Table 3.2.36. Eye color of male and female partners
Blue Brown Green Total
Blue 78 23 13 114
Brown 19 23 12 54
Green 11 9 16 36
Total 108 55 41 204
  1. What is the probability that a randomly chosen male respondent or his partner has blue eyes?
  2. What is the probability that a randomly chosen male respondent with blue eyes has a partner with blue eyes?
  3. What is the probability that a randomly chosen male respondent with brown eyes has a partner with blue eyes? What about the probability of a randomly chosen male respondent with green eyes having a partner with blue eyes?
  4. Does it appear that the eye colors of male respondents and their partners are independent? Explain your reasoning.

7. Drawing box plots.

After an introductory statistics course, 80% of students can successfully construct box plots. Of those who can construct box plots, 86% passed, while only 65% of those students who could not construct box plots passed.
  1. Construct a tree diagram of this scenario.
  2. Calculate the probability that a student is able to construct a box plot if it is known that he passed.

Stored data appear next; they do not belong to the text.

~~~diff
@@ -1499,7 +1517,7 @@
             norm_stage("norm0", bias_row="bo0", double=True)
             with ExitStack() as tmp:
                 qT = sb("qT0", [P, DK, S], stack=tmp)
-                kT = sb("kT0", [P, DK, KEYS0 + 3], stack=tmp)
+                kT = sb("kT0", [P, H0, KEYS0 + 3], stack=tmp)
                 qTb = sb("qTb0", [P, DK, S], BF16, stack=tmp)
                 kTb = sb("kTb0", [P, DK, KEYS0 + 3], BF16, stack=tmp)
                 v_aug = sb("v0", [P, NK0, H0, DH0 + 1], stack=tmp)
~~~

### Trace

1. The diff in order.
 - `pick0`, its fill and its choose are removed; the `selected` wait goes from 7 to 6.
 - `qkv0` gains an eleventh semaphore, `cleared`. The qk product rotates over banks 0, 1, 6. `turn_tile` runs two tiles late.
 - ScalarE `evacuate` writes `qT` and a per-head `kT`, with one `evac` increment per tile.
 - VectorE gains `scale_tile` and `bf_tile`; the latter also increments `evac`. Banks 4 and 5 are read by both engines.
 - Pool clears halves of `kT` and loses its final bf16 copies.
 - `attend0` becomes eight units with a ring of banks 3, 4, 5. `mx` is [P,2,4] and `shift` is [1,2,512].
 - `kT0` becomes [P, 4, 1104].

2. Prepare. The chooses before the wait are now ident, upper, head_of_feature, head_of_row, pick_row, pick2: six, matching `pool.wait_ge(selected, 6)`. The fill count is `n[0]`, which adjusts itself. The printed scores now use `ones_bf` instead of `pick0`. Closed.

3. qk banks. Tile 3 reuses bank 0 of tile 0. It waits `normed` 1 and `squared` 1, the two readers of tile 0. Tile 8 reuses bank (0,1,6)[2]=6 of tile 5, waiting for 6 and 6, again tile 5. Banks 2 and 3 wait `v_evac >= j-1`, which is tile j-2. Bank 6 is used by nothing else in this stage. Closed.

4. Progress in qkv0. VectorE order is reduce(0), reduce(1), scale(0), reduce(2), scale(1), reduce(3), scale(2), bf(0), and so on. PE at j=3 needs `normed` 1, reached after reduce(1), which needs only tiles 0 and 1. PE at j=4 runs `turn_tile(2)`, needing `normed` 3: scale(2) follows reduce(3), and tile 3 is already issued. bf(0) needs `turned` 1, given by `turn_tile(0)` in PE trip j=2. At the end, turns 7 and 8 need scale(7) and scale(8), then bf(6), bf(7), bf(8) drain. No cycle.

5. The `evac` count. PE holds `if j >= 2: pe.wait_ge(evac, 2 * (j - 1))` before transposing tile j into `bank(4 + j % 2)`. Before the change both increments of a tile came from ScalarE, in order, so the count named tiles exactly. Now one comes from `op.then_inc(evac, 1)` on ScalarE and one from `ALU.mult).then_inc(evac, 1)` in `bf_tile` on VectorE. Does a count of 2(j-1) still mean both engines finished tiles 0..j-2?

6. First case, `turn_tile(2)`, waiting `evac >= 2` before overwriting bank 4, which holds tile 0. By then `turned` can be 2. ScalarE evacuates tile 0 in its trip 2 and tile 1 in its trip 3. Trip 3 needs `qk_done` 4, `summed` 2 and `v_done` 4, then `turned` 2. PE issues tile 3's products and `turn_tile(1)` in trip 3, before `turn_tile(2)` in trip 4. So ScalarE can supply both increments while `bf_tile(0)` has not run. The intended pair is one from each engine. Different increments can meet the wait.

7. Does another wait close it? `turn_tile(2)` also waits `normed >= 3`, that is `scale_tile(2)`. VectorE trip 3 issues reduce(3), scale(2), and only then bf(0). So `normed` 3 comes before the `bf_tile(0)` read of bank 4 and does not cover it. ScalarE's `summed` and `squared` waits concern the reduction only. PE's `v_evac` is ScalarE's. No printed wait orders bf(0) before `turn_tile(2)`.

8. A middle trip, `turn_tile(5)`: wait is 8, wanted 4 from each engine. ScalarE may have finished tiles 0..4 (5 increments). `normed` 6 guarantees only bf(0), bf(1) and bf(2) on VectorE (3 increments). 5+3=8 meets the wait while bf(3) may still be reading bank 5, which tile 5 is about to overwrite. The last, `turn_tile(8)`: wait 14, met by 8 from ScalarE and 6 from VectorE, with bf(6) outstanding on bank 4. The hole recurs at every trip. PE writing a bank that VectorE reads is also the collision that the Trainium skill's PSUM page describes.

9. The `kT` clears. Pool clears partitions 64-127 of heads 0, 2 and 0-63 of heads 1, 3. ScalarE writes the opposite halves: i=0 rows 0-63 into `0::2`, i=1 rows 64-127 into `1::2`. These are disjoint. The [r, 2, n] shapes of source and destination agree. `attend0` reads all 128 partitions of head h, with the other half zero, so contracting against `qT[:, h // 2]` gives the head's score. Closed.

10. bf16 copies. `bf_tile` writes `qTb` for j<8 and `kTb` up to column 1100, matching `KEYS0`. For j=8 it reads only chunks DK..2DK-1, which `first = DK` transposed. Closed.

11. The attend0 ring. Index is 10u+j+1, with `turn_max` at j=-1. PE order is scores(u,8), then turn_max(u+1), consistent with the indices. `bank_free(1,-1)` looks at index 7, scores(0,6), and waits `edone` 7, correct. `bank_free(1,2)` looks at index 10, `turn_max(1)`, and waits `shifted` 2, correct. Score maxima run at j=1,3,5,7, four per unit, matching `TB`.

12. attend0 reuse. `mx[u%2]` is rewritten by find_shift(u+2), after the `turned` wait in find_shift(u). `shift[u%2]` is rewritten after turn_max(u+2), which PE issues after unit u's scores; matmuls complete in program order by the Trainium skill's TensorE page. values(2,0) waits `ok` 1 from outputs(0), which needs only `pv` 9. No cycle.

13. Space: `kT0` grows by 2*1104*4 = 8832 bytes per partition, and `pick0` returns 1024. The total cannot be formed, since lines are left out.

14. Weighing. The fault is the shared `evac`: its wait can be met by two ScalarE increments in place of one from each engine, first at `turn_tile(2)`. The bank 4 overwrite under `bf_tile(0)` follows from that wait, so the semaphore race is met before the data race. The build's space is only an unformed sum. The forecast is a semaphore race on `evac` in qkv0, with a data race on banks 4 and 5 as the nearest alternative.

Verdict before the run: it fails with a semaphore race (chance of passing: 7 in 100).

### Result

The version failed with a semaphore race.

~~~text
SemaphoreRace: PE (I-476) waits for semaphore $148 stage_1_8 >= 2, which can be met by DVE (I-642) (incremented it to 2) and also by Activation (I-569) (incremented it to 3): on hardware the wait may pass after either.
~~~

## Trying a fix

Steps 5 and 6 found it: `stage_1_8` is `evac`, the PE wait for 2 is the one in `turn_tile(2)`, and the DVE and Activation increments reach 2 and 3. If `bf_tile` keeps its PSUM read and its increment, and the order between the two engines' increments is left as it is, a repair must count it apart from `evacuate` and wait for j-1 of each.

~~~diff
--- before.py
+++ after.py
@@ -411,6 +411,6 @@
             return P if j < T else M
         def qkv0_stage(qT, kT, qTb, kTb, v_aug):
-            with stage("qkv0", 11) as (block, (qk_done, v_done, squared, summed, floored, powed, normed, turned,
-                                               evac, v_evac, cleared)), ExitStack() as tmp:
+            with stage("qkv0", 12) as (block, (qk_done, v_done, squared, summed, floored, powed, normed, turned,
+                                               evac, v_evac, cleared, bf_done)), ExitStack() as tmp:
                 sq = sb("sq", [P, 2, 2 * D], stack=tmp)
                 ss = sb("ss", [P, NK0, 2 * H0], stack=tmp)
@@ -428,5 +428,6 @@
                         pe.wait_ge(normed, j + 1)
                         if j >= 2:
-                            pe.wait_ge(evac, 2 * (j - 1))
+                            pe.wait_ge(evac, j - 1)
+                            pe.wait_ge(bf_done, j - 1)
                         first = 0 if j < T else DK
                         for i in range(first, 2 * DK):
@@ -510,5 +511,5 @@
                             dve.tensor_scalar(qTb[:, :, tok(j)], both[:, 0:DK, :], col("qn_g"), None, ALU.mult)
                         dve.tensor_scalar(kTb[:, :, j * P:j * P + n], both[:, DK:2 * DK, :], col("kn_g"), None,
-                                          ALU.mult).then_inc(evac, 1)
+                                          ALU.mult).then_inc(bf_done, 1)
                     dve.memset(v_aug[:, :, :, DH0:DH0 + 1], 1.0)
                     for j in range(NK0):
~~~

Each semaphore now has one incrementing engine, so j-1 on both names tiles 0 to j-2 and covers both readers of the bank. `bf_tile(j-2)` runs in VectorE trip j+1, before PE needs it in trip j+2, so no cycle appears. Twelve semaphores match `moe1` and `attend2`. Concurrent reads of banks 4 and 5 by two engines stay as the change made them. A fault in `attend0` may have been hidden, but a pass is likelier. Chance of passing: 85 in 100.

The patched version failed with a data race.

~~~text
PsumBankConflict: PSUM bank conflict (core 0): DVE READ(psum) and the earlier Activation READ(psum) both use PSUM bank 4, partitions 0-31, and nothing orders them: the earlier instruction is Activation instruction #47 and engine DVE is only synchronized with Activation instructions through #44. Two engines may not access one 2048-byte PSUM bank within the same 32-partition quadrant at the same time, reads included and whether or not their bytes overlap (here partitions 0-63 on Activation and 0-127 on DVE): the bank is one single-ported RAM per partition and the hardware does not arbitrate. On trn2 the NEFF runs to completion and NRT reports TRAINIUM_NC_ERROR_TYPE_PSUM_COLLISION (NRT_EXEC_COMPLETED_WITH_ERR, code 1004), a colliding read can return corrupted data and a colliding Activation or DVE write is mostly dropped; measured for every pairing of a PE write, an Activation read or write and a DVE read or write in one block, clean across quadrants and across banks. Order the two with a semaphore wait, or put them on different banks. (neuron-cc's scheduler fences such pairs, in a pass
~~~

8. Predisposition for thrombosis.

A genetic test is used to determine if people have a predisposition for thrombosis, which is the formation of a blood clot inside a blood vessel that obstructs the flow of blood through the circulatory system. It is believed that 3% of people actually have this predisposition. The genetic test is 99% accurate if a person actually has the predisposition, meaning that the probability of a positive test result when a person actually has the predisposition is 0.99. The test is 98% accurate if a person does not have the predisposition. What is the probability that a randomly selected person who tests positive for the predisposition by the test actually has the predisposition?

9. It’s never lupus.

Lupus is a medical phenomenon where antibodies that are supposed to attack foreign cells to prevent infections instead see plasma proteins as foreign bodies, leading to a high risk of blood clotting. It is believed that 2% of the population suffer from this disease. The test is 98% accurate if a person actually has the disease. The test is 74% accurate if a person does not have the disease. There is a line from the Fox television show House that is often used after a patient tests positive for lupus: "It’s never lupus." Do you think there is truth to this statement? Use appropriate probabilities to support your answer.

10. Exit poll.

Edison Research gathered exit poll results from several sources for the Wisconsin recall election of Scott Walker. They found that 53% of the respondents voted in favor of Scott Walker. Additionally, they estimated that of those who did vote in favor for Scott Walker, 37% had a college degree, while 44% of those who voted against Scott Walker had a college degree. Suppose we randomly sampled a person who participated in the exit poll and found that he had a college degree. What is the probability that he voted in favor of Scott Walker?